Meeting Abstract

P3.16  Saturday, Jan. 5  More than the sum of its parts: Functional development of a complex feeding system within zebrafish STAAB, K.L.*; HERNANDEZ, L.P.; The George Washington University kstaab@gwu.edu

Premaxillary protrusion within Cypriniformes is mediated by a complex system of muscles, ligaments, and bones. This includes the kinethmoid, a novel ossification within the rostral skeleton. Taut ligaments tying together the neurocranium, premaxillae, maxillae and palatines suspend the kinethmoid. Mouth opening and subsequent rotation of the maxilla (effected by contraction of jaw adductors) causes the kinethmoid to rotate and protrude the premaxillae. The origin and evolution of complex functional systems has long been an active area of research within functional morphology. Renewed interest in evolutionary developmental biology has led to an increased research effort investigating the early development and origination of complex systems. Here we investigate the development of kinethmoid-driven premaxillary protrusion to elucidate how a complex system comprised of multiple elements (from disparate embryological origins) develops to form one functional unit.
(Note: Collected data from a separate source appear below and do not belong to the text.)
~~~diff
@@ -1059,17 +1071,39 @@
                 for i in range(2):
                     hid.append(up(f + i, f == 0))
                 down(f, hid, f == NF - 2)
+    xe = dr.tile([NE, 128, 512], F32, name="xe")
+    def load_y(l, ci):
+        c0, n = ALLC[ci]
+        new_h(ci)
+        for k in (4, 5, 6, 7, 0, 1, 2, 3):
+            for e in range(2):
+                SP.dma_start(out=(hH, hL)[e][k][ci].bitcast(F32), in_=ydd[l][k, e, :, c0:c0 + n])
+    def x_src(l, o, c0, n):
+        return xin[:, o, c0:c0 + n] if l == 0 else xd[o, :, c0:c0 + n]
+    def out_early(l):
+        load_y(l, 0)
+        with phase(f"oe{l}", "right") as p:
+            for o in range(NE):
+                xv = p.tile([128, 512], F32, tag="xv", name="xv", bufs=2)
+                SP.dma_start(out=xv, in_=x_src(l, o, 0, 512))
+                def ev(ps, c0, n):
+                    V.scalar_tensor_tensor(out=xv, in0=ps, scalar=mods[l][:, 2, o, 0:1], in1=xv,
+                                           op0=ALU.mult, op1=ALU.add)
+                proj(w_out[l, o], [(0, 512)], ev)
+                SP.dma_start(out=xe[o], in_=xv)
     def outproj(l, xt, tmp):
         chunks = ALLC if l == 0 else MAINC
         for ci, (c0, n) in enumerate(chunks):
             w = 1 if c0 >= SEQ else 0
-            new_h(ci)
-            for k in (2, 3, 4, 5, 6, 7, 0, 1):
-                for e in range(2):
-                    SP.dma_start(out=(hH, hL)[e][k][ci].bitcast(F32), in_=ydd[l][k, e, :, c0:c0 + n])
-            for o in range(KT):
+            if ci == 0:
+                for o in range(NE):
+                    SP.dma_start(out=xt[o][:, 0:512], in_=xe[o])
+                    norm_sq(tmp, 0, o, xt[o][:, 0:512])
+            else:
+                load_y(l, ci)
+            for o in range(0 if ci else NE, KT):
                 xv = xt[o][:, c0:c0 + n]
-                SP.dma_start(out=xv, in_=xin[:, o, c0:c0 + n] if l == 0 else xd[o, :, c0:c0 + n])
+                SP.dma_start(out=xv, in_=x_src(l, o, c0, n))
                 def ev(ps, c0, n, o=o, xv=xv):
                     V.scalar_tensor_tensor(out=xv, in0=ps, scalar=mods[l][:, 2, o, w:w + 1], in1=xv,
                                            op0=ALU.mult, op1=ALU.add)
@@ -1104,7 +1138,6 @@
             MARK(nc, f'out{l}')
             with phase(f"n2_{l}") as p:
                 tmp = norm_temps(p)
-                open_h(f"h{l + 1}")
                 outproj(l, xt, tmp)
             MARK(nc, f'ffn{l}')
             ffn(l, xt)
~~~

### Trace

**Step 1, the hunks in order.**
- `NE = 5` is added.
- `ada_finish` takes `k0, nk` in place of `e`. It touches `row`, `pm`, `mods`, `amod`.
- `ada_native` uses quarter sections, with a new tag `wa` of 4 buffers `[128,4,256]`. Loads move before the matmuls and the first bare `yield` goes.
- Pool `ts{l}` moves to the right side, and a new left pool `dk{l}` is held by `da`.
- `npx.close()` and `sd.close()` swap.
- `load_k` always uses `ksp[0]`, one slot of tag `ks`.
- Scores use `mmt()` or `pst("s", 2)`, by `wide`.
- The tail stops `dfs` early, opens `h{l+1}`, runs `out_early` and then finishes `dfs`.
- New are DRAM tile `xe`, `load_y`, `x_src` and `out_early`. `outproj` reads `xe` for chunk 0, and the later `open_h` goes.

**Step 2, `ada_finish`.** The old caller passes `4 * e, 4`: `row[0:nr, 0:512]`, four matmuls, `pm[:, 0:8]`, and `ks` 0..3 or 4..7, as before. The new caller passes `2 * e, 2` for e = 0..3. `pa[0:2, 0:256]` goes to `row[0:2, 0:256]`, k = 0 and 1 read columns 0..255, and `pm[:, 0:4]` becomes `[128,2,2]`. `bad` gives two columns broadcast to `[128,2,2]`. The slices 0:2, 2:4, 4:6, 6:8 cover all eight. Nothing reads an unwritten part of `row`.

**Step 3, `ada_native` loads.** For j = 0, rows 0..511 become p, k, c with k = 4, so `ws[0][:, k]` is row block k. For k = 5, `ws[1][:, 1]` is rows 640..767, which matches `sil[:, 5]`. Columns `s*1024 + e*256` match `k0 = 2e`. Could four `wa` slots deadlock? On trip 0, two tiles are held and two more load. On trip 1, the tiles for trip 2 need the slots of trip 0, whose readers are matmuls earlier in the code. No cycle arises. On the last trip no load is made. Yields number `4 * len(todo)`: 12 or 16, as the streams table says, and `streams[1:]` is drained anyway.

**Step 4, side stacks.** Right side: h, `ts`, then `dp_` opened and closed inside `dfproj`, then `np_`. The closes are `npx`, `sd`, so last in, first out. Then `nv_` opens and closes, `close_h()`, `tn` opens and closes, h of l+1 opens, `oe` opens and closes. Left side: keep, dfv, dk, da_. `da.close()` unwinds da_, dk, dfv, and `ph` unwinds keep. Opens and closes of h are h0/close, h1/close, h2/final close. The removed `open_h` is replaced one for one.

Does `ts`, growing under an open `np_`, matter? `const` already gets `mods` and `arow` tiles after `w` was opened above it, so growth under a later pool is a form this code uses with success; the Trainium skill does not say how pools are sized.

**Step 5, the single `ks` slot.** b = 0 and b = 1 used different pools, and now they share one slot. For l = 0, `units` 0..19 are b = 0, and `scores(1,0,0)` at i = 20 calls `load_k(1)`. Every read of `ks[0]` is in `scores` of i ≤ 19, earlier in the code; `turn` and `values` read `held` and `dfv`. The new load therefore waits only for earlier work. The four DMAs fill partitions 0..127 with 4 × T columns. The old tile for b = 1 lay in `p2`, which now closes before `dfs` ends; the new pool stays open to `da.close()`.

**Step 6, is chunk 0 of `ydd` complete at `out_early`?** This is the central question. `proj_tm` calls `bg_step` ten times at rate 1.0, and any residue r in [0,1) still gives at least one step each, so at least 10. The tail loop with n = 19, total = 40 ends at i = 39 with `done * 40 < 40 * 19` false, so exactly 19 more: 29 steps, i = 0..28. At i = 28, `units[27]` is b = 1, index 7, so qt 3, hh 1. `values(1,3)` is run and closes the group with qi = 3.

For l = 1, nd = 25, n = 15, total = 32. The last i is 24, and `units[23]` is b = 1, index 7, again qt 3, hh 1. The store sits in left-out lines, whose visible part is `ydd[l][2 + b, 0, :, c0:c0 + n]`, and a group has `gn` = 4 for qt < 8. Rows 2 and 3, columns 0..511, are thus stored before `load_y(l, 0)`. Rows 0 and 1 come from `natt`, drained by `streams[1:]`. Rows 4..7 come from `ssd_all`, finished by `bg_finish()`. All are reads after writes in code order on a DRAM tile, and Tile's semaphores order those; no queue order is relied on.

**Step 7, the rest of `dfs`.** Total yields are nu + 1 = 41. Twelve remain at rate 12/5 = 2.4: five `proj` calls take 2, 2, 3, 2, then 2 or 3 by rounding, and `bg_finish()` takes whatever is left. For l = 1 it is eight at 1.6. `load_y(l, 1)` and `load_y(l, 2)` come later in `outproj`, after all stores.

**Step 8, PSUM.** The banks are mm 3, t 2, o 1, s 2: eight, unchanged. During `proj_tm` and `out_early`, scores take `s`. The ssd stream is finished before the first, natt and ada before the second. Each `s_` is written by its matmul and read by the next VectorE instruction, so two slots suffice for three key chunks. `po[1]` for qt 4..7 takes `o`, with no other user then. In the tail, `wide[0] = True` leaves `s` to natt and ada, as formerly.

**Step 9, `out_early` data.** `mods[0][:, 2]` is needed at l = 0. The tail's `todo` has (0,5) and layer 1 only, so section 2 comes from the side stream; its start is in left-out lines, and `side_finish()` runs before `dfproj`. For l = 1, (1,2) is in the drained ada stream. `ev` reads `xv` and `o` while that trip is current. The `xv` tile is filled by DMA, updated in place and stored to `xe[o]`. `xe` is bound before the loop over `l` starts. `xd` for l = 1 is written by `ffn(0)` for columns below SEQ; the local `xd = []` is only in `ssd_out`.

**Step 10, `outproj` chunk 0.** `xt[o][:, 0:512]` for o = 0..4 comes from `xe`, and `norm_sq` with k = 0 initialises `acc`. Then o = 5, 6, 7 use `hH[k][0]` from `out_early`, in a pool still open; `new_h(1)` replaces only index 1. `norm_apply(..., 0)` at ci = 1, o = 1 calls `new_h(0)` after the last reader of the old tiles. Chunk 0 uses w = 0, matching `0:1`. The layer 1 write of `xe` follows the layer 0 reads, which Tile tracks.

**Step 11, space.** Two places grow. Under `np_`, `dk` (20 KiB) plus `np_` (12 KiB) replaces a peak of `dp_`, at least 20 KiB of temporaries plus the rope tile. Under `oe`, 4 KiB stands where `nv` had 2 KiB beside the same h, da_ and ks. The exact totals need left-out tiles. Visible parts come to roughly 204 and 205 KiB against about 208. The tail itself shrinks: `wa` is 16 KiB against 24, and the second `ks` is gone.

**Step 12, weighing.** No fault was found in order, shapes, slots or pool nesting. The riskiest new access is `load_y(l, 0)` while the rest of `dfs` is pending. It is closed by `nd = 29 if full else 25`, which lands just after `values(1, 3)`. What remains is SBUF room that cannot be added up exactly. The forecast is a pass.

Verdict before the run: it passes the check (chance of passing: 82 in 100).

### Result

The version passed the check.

Firstly, there is a novel ossification, the kinethmoid, which rotates about its axis during protrusion of the premaxillae. The kinethmoid first develops as a cartilage within the ligament uniting the paired maxillae. While the kinethmoid is seen early in development, it is not until the juvenile stage that significant premaxillary protrusion is seen. This may be due to the fact that kinethmoid-mediated premaxillary protrusion requires a change to the adductor mandibulae muscles. The adductor mandibulae, the primary lower jaw closing muscle arises early in development as a single unit but later divides into divisions essential for protrusion. Finally, an unprecedented bridge of ligaments suspending the kinethmoid and allowing protrusion must develop properly before protrusion can occur.